Identifying signatures of local adaptation (within species)
Genes showing signatures of differentiation across the latitudinal
gradient were identified for each species using a top-candidate approach
(Yeaman et al. , 2016). Initially, FST outliers
were identified as any SNPs with scores in the top
999th quantile. Then, the number of FST
outliers within each gene was compared to the expected number that
could have arisen by chance, which was estimated from a binomial
distribution with a probability of success of 0.001 (i.e. the
probability of being an outlier). Any gene that had more observed
FST outliers than the 999th quantile
of this binomial distribution was considered a top candidate for local
adaptation (using qbinom in R).
Determining orthologs: comparing patterns between species
pairs
To assess patterns consistent with convergent evolution between species
pairs, candidate genes were matched to orthologs in the other species.

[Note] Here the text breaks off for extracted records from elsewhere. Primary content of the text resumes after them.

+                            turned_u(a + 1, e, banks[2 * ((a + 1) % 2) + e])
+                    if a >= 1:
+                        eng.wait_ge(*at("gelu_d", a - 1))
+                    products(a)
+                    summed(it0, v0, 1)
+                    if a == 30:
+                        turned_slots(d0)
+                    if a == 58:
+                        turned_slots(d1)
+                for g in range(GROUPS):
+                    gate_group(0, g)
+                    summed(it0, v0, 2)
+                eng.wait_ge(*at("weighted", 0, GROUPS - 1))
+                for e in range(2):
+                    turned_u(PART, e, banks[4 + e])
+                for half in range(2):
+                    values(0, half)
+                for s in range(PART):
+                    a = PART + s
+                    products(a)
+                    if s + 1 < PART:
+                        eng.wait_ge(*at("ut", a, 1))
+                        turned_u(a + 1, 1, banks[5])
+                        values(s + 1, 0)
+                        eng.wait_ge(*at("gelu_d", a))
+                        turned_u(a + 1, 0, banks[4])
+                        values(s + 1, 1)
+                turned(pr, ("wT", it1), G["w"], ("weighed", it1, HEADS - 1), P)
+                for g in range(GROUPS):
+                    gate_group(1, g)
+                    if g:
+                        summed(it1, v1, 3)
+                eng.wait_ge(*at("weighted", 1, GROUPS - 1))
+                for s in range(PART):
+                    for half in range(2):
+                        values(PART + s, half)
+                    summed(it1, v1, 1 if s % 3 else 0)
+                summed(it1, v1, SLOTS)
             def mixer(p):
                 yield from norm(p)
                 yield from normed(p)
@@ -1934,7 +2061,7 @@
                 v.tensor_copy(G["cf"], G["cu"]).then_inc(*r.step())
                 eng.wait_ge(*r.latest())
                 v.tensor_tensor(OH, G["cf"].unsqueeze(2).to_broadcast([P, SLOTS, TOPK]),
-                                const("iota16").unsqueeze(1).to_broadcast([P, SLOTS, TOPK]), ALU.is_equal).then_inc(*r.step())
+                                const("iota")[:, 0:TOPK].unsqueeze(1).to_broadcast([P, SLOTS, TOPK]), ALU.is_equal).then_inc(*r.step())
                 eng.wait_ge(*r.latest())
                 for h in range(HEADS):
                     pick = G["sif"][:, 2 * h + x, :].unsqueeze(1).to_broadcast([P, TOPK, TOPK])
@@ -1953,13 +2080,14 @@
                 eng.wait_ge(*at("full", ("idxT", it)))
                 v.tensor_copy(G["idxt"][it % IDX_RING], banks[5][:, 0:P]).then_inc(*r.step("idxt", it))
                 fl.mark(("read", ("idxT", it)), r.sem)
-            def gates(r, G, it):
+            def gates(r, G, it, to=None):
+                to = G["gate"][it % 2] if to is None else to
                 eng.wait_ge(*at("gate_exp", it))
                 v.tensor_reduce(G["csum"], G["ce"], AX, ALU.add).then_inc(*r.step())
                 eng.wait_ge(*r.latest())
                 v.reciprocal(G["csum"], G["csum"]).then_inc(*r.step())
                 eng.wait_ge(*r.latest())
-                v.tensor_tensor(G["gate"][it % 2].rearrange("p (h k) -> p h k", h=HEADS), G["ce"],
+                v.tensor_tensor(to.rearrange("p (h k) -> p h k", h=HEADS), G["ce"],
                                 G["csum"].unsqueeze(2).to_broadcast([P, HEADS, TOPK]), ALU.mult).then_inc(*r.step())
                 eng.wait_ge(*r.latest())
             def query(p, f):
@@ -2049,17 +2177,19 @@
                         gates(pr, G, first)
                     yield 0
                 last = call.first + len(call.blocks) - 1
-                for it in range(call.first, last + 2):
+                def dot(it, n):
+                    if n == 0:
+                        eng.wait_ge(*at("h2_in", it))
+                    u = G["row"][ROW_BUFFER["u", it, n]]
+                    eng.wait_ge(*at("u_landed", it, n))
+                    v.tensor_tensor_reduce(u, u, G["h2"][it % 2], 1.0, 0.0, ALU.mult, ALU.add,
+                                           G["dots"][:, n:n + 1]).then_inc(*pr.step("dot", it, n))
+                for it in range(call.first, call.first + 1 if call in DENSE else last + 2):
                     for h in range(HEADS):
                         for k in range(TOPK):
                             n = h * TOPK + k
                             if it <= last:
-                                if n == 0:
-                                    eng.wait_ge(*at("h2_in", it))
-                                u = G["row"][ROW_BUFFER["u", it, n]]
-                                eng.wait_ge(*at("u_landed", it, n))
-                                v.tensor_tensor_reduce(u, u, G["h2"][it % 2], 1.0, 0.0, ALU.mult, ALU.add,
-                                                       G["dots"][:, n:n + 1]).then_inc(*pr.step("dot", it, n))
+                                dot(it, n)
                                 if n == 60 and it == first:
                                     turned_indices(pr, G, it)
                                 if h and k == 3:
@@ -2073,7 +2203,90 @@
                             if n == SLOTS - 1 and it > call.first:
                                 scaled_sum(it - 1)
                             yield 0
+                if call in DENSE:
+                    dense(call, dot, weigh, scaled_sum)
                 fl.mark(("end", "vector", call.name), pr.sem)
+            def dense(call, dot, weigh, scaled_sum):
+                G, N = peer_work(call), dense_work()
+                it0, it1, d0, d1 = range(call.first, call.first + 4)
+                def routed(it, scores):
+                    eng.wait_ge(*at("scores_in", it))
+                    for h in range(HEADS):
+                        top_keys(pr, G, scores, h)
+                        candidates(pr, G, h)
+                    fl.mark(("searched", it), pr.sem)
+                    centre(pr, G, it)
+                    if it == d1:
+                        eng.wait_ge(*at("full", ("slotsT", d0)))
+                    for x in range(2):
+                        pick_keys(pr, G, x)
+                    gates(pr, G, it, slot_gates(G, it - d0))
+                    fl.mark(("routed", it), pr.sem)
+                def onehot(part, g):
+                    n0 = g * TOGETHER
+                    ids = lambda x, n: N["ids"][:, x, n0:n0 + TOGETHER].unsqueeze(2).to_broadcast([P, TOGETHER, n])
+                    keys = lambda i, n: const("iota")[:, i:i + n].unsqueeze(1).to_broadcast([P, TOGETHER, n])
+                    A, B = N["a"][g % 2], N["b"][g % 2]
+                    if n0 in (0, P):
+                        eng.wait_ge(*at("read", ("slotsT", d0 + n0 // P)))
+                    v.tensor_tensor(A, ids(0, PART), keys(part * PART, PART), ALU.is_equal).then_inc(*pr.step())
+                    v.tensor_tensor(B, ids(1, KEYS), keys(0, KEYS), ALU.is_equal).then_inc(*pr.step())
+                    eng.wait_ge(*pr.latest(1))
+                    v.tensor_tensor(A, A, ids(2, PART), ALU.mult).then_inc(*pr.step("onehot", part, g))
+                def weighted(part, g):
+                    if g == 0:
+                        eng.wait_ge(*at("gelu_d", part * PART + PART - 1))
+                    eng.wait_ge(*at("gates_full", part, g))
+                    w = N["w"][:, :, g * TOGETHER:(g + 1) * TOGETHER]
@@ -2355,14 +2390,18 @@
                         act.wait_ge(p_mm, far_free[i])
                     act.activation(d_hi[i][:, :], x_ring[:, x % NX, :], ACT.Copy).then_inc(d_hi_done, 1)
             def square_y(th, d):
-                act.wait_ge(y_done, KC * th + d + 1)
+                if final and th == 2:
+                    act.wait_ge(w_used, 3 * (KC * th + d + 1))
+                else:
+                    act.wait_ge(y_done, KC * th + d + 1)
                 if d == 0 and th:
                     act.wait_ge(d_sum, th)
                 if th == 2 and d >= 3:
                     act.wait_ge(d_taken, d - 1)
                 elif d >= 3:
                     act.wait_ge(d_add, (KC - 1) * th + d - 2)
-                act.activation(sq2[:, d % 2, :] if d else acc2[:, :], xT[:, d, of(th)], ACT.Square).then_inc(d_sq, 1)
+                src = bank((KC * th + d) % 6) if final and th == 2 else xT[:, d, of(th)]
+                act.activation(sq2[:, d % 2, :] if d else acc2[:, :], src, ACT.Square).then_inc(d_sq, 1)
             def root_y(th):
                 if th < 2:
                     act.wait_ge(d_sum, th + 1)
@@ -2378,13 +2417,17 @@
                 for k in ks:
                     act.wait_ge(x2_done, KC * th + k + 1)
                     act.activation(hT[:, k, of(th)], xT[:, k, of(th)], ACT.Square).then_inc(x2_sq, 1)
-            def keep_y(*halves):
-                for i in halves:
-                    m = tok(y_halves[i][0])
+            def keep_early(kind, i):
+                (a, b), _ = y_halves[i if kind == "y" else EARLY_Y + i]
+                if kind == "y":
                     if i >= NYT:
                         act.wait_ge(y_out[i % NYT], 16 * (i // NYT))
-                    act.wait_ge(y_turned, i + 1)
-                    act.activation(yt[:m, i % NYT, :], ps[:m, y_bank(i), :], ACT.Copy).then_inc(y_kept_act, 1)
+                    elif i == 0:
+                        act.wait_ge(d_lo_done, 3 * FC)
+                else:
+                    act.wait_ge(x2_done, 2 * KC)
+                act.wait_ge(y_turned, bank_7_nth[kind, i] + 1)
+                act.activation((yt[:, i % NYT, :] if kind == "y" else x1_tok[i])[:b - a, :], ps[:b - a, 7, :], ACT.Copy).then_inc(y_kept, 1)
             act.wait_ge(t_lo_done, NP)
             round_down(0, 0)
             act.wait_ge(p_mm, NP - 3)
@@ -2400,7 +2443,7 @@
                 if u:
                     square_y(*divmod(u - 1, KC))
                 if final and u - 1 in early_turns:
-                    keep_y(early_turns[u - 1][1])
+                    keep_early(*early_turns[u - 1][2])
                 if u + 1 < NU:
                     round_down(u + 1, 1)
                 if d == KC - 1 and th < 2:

Orthologs were identified between threespines and tubesnouts using a
table compiled by Li et al. (in review) using OMA (v2.3.0; Altenhoff et
al., 2018; Glover, Altenhoff, & Dessimoz, 2019). As the two stickleback
species are more closely related and share higher sequence identity, a
gapped-alignment program (GMAP; v2017-06-20; Wu & Watanabe, 2005) was
used to identify orthologs between threespine and ninespine. For this,
any alignments with a mapping quality of < 80 or a percentage
identity < 90% were filtered out. Additionally, any genes
with multiple matches (1:many & many:many orthologs) or overlapping
positions within a species were removed.
To compare population divergence among species, the average
FST score was calculated per gene. A similar approach
could not be used to compare \({\overset{\overline{}}{H}}_{E}\) because
larger windows were required to obtain sufficiently precise estimates,
and multiple genes could be present within a single window. Instead, the
score for the whole window was applied to each gene and if a gene’s
location spanned two windows then it was assigned the score of the
window where most of that gene was located. This approach produces some
pseudoreplication in the data as a given gene will be present in several
neighbouring windows, but this should have only a minor effect, causing
an overestimation of the significance of any true correlation. Given
that we found less correlation in these metrics than previous studies
(see Discussion), this should be a conservative approach.